▶ [EXERCISE OBJECTIVE]
Among the entries that follow, the required portion opens with the line containing "scores1 exp0 qout1" and closes with the line containing "lrstd3 f12 fin0". Give that portion again exactly, and nothing else.
[INPUT DATA]
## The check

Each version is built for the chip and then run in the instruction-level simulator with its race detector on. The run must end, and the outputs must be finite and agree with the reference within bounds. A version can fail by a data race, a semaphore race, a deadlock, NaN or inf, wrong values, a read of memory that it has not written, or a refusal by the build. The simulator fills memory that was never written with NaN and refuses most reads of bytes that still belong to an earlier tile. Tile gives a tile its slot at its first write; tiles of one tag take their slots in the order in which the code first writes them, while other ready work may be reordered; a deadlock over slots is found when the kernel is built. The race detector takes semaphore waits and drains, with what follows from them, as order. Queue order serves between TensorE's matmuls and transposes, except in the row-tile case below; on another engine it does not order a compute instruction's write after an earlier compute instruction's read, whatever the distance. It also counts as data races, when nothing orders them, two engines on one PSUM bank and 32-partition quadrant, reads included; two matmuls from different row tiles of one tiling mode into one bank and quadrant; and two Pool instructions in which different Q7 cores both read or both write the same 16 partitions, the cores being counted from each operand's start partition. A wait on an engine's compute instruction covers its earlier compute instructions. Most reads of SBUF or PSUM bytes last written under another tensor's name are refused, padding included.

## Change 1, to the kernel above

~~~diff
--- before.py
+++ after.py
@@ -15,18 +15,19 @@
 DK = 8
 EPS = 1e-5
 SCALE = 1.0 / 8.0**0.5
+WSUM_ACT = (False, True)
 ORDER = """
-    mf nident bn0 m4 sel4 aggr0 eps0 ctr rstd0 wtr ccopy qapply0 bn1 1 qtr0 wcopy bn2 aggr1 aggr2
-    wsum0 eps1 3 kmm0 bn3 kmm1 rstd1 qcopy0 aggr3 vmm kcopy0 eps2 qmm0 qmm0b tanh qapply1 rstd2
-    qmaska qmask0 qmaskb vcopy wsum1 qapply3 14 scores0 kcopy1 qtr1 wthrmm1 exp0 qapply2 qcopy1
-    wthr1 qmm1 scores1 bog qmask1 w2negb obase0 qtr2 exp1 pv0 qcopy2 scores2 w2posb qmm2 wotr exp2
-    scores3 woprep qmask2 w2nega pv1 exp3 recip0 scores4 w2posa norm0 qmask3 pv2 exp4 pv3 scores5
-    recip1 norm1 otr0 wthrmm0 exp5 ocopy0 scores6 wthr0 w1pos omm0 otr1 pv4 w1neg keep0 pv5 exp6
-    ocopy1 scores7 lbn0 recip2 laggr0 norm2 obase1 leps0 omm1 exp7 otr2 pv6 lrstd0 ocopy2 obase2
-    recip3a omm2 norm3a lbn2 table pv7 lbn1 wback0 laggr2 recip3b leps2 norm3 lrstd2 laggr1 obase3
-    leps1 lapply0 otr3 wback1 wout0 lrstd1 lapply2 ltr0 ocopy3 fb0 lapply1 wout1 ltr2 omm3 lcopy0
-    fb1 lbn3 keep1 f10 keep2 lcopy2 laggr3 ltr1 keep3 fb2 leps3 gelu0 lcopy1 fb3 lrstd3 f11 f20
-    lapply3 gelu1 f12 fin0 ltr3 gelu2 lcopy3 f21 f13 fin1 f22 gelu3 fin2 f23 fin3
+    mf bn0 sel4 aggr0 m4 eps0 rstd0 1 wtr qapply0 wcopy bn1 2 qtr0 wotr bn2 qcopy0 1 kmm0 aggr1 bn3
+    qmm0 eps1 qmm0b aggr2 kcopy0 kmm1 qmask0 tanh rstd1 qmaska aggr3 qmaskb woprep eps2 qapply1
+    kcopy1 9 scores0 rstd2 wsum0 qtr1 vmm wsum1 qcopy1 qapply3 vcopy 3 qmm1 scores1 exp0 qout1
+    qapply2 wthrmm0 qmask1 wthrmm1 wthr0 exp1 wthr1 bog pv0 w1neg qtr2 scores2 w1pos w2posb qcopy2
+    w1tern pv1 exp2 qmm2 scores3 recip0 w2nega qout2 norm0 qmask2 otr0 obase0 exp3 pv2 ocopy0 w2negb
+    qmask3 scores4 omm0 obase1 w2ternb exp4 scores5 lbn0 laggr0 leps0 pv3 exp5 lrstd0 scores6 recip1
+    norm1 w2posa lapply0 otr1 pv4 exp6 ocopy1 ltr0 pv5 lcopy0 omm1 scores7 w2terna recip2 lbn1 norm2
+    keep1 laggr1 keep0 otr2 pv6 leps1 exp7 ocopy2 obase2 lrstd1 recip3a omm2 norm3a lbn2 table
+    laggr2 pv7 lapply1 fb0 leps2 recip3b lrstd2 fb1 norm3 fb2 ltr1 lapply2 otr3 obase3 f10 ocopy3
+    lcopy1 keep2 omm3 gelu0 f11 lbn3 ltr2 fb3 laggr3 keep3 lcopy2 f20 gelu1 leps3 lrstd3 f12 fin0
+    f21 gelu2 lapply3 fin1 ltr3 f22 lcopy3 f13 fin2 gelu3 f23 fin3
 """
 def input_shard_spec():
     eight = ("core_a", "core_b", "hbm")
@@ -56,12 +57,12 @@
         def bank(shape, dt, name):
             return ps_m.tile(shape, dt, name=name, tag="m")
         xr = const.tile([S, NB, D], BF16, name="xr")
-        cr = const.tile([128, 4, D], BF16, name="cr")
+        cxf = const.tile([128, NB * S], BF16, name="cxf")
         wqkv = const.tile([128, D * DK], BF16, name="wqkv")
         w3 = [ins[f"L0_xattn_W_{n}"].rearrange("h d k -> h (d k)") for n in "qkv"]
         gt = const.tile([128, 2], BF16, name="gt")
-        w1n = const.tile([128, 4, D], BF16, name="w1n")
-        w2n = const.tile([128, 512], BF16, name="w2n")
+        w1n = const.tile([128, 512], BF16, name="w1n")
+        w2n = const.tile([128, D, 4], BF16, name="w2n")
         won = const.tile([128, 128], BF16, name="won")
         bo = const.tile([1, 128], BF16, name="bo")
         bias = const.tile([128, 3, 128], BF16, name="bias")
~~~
[/INPUT DATA]
▶ [ANSWER TO THE EXERCISE]
+    kcopy1 9 scores0 rstd2 wsum0 qtr1 vmm wsum1 qcopy1 qapply3 vcopy 3 qmm1 scores1 exp0 qout1
+    qapply2 wthrmm0 qmask1 wthrmm1 wthr0 exp1 wthr1 bog pv0 w1neg qtr2 scores2 w1pos w2posb qcopy2
+    w1tern pv1 exp2 qmm2 scores3 recip0 w2nega qout2 norm0 qmask2 otr0 obase0 exp3 pv2 ocopy0 w2negb
+    qmask3 scores4 omm0 obase1 w2ternb exp4 scores5 lbn0 laggr0 leps0 pv3 exp5 lrstd0 scores6 recip1
+    norm1 w2posa lapply0 otr1 pv4 exp6 ocopy1 ltr0 pv5 lcopy0 omm1 scores7 w2terna recip2 lbn1 norm2
+    keep1 laggr1 keep0 otr2 pv6 leps1 exp7 ocopy2 obase2 lrstd1 recip3a omm2 norm3a lbn2 table
+    laggr2 pv7 lapply1 fb0 leps2 recip3b lrstd2 fb1 norm3 fb2 ltr1 lapply2 otr3 obase3 f10 ocopy3
+    lcopy1 keep2 omm3 gelu0 f11 lbn3 ltr2 fb3 laggr3 keep3 lcopy2 f20 gelu1 leps3 lrstd3 f12 fin0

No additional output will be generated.